**RECORDS FOR THIS TASK**
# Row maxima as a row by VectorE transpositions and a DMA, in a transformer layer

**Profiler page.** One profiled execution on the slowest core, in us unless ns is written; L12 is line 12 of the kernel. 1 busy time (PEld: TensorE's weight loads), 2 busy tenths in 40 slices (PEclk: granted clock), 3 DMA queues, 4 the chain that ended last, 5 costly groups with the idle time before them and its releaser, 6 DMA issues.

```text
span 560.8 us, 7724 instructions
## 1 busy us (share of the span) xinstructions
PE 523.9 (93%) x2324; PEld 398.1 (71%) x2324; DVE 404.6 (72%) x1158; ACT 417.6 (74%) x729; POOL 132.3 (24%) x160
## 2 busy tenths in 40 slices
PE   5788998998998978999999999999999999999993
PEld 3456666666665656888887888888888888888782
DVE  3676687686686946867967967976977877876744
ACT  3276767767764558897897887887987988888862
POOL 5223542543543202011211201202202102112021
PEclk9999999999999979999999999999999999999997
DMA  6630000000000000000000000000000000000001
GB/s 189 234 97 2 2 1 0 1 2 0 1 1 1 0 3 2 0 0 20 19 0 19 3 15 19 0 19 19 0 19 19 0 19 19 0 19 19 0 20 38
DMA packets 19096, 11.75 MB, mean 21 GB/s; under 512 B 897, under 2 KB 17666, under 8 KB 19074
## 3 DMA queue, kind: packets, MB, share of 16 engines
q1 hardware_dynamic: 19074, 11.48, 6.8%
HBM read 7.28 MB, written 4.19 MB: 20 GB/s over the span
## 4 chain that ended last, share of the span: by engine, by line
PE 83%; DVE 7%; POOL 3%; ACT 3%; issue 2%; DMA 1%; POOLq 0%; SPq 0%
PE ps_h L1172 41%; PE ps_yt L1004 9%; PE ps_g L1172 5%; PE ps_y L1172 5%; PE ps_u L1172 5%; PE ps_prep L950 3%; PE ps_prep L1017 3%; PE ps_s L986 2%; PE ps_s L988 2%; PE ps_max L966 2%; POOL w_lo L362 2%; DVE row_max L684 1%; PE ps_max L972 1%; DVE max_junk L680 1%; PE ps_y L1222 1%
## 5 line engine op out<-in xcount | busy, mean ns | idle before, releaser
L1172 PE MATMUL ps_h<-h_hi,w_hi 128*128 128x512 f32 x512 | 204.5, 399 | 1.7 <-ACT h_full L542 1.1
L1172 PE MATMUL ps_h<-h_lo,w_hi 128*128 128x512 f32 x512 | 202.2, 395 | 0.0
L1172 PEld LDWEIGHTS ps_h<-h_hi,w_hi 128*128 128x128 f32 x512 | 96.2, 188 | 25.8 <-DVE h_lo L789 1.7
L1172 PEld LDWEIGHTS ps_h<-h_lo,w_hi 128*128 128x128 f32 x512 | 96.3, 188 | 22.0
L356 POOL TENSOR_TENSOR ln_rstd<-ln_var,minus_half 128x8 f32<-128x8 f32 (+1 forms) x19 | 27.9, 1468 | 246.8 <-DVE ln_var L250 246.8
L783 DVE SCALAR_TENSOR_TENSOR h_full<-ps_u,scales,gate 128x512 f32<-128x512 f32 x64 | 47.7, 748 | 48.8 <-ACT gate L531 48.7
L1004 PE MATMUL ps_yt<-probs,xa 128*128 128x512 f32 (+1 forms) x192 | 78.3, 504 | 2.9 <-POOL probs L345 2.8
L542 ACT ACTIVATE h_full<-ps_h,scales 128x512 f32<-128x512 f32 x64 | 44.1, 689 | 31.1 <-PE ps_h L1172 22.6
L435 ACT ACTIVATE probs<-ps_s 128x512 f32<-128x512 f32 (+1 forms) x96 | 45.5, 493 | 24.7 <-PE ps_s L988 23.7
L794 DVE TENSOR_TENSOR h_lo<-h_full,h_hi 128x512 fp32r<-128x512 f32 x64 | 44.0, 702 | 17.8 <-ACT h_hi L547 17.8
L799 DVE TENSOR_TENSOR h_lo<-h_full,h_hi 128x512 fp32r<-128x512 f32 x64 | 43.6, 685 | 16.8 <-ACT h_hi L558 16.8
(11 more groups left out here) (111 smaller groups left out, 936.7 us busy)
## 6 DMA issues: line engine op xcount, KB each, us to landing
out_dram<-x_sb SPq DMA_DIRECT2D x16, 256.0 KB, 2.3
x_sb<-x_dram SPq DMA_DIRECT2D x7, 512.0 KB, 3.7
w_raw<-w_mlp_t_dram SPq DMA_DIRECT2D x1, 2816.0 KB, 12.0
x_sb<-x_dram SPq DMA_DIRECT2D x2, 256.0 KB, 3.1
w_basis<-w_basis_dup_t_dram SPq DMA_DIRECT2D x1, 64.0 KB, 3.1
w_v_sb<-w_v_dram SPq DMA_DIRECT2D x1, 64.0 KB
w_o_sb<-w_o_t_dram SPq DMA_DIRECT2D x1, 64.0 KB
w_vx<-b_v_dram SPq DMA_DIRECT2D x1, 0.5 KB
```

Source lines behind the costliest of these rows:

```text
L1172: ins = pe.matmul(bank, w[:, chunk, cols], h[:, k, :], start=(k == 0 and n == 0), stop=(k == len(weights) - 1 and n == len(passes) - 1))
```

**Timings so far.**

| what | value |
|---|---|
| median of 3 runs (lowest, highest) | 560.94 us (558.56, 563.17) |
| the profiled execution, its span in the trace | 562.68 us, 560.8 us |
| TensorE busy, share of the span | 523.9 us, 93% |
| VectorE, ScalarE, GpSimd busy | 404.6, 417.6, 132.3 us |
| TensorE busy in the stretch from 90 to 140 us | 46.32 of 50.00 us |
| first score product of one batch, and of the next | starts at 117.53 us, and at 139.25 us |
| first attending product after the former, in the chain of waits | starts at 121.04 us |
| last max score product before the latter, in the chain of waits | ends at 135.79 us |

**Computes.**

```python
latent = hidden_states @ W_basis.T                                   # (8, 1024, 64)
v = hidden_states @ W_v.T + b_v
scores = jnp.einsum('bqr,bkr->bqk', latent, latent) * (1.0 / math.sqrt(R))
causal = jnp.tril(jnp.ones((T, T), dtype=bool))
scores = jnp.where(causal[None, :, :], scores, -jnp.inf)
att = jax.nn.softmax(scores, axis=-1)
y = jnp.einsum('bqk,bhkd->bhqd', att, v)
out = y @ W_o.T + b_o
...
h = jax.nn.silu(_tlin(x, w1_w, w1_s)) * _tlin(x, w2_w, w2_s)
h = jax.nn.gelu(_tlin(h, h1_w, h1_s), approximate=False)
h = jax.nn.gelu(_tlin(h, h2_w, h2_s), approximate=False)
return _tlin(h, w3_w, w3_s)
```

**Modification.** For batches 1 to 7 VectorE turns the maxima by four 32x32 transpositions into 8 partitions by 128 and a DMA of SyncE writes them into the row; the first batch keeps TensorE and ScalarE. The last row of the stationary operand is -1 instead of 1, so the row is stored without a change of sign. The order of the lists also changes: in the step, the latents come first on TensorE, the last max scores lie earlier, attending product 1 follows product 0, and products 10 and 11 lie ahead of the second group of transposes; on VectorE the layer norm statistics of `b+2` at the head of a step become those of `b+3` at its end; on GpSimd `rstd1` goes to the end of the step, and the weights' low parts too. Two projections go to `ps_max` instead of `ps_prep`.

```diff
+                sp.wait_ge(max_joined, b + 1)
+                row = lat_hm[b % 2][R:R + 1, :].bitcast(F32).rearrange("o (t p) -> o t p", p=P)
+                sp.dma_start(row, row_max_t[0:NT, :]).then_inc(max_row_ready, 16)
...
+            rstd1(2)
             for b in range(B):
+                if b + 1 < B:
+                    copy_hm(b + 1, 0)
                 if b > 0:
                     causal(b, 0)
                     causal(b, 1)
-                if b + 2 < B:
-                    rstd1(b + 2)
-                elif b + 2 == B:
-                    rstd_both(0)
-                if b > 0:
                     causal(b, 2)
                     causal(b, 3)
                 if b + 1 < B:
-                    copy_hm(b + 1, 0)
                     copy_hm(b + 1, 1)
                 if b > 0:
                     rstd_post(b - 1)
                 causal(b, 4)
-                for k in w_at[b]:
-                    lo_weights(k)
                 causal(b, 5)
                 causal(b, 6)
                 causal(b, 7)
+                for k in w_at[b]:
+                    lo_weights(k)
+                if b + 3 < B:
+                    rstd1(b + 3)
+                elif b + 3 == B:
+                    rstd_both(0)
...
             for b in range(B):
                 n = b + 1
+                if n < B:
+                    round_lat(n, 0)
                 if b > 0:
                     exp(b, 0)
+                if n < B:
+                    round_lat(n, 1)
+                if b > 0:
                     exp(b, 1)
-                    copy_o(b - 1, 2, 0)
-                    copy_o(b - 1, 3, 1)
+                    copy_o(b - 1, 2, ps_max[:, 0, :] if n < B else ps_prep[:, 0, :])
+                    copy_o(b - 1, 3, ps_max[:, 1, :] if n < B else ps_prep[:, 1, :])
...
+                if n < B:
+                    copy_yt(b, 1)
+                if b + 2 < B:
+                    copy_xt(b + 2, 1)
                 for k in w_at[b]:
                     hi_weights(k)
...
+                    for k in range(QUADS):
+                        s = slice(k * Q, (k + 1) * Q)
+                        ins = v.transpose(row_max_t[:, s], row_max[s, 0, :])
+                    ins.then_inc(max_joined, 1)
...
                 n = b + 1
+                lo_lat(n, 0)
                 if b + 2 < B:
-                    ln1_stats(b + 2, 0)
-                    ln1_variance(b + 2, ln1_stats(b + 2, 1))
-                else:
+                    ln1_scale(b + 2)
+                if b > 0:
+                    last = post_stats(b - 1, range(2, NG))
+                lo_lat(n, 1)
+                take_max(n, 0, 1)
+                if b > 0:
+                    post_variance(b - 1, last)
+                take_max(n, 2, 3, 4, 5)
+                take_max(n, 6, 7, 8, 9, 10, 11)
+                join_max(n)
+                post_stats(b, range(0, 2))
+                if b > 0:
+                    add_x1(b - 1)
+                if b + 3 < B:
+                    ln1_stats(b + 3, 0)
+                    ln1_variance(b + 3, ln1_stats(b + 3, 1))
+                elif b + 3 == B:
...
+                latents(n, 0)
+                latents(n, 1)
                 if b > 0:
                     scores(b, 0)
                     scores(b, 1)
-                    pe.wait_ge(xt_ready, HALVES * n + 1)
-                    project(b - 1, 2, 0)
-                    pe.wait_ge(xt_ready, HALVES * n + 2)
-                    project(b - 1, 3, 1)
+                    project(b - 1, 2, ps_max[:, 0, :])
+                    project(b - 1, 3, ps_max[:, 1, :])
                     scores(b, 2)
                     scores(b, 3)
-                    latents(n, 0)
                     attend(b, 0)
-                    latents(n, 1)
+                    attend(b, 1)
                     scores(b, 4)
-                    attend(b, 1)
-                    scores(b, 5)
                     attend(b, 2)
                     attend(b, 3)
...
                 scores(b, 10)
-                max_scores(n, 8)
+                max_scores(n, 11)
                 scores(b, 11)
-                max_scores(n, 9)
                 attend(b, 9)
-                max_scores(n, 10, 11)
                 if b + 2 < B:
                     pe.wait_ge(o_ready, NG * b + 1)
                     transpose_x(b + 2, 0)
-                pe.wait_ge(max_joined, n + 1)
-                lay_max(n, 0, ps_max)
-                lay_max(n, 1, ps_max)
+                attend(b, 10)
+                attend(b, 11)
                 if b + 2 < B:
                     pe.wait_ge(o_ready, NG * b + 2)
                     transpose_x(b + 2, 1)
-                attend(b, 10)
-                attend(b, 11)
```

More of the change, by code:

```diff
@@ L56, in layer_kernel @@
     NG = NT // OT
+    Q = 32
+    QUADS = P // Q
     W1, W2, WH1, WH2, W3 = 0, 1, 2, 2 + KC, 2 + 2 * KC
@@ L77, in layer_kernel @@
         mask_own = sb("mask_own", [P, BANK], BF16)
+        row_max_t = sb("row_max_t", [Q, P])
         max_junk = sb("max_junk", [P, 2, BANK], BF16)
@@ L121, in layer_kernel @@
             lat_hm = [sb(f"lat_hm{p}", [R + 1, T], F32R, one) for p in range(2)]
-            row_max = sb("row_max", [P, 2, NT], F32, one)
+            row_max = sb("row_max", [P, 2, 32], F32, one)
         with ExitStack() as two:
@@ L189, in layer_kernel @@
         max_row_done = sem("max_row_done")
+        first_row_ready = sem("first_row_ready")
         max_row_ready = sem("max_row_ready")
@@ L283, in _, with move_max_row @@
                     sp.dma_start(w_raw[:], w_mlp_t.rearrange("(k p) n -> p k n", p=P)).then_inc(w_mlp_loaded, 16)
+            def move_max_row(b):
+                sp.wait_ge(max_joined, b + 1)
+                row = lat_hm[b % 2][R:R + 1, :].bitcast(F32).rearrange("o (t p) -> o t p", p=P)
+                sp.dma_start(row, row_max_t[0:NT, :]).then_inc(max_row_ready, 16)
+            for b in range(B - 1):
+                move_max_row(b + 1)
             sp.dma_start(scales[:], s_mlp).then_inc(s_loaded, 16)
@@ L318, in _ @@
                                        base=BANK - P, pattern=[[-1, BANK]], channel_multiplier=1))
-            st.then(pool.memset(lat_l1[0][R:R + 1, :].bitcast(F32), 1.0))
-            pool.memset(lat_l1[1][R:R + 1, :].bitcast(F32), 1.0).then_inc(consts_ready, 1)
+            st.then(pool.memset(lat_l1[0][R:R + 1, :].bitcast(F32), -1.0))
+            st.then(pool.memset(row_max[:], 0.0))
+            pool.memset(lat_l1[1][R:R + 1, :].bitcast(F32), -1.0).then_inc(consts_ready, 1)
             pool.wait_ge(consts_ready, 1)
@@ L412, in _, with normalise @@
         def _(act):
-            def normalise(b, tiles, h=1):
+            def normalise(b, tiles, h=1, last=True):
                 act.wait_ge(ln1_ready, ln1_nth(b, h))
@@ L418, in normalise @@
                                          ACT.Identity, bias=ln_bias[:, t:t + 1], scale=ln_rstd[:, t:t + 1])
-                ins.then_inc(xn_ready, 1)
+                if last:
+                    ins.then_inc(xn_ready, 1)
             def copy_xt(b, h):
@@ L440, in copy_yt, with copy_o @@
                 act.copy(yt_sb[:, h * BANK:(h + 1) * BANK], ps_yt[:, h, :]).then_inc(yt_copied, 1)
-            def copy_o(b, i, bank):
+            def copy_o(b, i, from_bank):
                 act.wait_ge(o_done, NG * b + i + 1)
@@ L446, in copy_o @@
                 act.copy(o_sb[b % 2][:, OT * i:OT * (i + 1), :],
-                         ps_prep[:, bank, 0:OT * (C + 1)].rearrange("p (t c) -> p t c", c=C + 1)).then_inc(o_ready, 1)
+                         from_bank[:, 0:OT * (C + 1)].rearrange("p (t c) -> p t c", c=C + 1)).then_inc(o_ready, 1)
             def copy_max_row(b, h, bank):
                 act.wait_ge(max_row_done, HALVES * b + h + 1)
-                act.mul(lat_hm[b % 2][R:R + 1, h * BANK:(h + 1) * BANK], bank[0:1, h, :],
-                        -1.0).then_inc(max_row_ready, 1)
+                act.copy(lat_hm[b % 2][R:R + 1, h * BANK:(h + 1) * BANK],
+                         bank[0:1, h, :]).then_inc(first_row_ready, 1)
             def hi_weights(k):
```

**WORK REQUIRED**
Go through the listing above and find each line that contains "False", then copy it.

**PROBLEM SOLUTION**
h = jax.nn.gelu(_tlin(h, h1_w, h1_s), approximate=False)
h = jax.nn.gelu(_tlin(h, h2_w, h2_s), approximate=False)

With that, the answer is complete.